[Stored data entries]
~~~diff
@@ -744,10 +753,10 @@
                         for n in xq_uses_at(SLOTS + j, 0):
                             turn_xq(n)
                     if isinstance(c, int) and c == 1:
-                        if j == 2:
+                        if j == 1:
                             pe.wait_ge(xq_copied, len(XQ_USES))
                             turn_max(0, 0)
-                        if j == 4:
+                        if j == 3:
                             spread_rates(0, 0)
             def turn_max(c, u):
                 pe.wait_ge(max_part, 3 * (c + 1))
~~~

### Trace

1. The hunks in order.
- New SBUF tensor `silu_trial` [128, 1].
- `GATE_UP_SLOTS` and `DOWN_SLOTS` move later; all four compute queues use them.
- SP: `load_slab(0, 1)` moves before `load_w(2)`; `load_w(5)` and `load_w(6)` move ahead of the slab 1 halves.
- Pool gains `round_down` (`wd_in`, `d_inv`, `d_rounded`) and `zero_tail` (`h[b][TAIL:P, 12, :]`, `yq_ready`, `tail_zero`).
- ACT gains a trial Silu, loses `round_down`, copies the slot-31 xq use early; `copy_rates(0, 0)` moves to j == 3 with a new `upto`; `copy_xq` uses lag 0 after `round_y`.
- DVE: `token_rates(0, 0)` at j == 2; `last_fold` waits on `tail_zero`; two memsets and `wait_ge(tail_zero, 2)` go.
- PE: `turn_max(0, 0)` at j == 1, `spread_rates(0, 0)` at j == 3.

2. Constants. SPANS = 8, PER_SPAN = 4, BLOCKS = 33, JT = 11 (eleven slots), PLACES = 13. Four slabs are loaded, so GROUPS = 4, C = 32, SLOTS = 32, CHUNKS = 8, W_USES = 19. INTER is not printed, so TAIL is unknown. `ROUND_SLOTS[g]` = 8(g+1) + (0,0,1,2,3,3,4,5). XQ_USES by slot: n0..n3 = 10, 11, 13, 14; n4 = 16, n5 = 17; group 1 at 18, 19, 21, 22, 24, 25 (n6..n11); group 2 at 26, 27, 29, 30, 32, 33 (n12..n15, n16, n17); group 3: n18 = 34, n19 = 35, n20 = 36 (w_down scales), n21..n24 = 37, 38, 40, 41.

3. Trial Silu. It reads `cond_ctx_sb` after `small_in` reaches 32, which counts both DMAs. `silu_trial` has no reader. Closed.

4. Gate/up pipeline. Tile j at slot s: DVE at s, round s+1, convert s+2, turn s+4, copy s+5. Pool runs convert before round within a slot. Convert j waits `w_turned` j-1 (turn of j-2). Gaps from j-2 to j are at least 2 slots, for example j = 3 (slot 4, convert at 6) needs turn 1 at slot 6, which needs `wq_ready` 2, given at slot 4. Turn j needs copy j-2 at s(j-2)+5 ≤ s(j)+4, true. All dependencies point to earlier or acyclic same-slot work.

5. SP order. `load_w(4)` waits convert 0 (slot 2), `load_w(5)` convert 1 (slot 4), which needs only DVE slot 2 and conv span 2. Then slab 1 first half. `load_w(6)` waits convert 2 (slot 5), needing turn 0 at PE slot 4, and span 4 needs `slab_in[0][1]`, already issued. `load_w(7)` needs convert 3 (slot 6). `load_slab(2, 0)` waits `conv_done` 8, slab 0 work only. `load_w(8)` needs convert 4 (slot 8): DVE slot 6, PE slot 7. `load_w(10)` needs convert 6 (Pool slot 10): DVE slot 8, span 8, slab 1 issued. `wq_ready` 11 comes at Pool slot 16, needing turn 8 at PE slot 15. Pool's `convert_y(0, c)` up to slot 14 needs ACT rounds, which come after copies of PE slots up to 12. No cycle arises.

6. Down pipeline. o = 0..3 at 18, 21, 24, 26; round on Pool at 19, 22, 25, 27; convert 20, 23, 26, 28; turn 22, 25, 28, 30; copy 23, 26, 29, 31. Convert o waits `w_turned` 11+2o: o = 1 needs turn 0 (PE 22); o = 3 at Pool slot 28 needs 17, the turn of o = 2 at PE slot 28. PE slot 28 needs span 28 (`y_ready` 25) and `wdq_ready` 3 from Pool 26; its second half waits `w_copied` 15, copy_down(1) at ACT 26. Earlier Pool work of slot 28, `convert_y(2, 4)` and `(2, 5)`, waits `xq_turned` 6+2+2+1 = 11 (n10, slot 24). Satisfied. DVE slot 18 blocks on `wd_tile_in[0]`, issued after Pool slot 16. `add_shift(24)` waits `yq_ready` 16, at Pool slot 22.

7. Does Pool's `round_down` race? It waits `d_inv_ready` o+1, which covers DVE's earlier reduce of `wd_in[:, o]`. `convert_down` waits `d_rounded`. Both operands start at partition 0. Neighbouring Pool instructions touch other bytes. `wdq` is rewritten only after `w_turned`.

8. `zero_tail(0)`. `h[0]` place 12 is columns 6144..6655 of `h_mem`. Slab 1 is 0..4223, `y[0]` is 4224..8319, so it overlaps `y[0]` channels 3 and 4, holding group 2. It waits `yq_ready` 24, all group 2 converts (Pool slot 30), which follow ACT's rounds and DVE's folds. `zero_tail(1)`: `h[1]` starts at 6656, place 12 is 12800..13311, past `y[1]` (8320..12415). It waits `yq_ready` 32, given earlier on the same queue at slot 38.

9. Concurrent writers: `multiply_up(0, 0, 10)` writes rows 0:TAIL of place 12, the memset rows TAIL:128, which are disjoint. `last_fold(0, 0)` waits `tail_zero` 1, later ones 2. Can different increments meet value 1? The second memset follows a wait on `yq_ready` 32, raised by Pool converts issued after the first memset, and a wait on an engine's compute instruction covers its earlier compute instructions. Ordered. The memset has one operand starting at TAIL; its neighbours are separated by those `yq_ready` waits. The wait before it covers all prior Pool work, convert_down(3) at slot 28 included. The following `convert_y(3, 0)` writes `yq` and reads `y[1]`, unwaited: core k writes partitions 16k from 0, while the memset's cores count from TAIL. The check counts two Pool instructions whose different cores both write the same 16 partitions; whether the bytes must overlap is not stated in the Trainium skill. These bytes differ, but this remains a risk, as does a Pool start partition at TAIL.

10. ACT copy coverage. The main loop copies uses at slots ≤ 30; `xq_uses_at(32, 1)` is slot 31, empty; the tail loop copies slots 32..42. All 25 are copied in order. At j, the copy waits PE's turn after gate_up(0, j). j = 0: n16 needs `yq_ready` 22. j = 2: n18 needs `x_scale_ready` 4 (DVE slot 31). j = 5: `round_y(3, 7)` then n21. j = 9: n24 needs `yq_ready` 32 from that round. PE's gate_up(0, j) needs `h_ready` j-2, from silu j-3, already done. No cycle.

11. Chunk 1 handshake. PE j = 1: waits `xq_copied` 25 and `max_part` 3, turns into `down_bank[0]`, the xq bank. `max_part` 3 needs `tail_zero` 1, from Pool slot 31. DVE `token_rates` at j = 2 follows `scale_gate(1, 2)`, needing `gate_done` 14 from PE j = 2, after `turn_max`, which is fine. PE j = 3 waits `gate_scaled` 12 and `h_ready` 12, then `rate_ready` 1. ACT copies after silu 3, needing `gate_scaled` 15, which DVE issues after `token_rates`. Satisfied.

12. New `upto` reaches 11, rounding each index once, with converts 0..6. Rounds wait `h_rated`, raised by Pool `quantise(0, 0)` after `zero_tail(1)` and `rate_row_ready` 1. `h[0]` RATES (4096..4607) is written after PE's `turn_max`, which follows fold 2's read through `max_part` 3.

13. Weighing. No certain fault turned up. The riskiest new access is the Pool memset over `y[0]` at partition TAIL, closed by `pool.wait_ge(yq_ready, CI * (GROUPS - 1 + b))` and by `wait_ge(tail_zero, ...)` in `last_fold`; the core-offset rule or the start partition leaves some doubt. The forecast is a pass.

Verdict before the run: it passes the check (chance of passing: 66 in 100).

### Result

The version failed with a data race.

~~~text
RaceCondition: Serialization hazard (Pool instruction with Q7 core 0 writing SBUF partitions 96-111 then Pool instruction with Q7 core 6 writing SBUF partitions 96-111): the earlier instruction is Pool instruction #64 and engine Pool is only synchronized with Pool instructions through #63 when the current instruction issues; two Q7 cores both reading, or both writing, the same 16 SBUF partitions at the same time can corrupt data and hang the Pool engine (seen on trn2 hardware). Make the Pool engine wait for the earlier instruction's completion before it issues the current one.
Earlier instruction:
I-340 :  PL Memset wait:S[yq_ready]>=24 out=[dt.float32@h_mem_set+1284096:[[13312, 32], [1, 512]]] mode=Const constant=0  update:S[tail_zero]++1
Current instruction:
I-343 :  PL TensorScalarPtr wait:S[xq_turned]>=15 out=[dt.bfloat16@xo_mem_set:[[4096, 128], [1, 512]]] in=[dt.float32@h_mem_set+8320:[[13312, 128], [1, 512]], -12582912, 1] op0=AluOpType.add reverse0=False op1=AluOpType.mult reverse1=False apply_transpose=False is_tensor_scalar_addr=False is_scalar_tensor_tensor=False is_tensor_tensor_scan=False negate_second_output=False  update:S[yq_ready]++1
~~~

AIM OF THE EXERCISE :: Tell how many lines in the data hold the string "update", giving the number by itself.

SOLUTION :: 2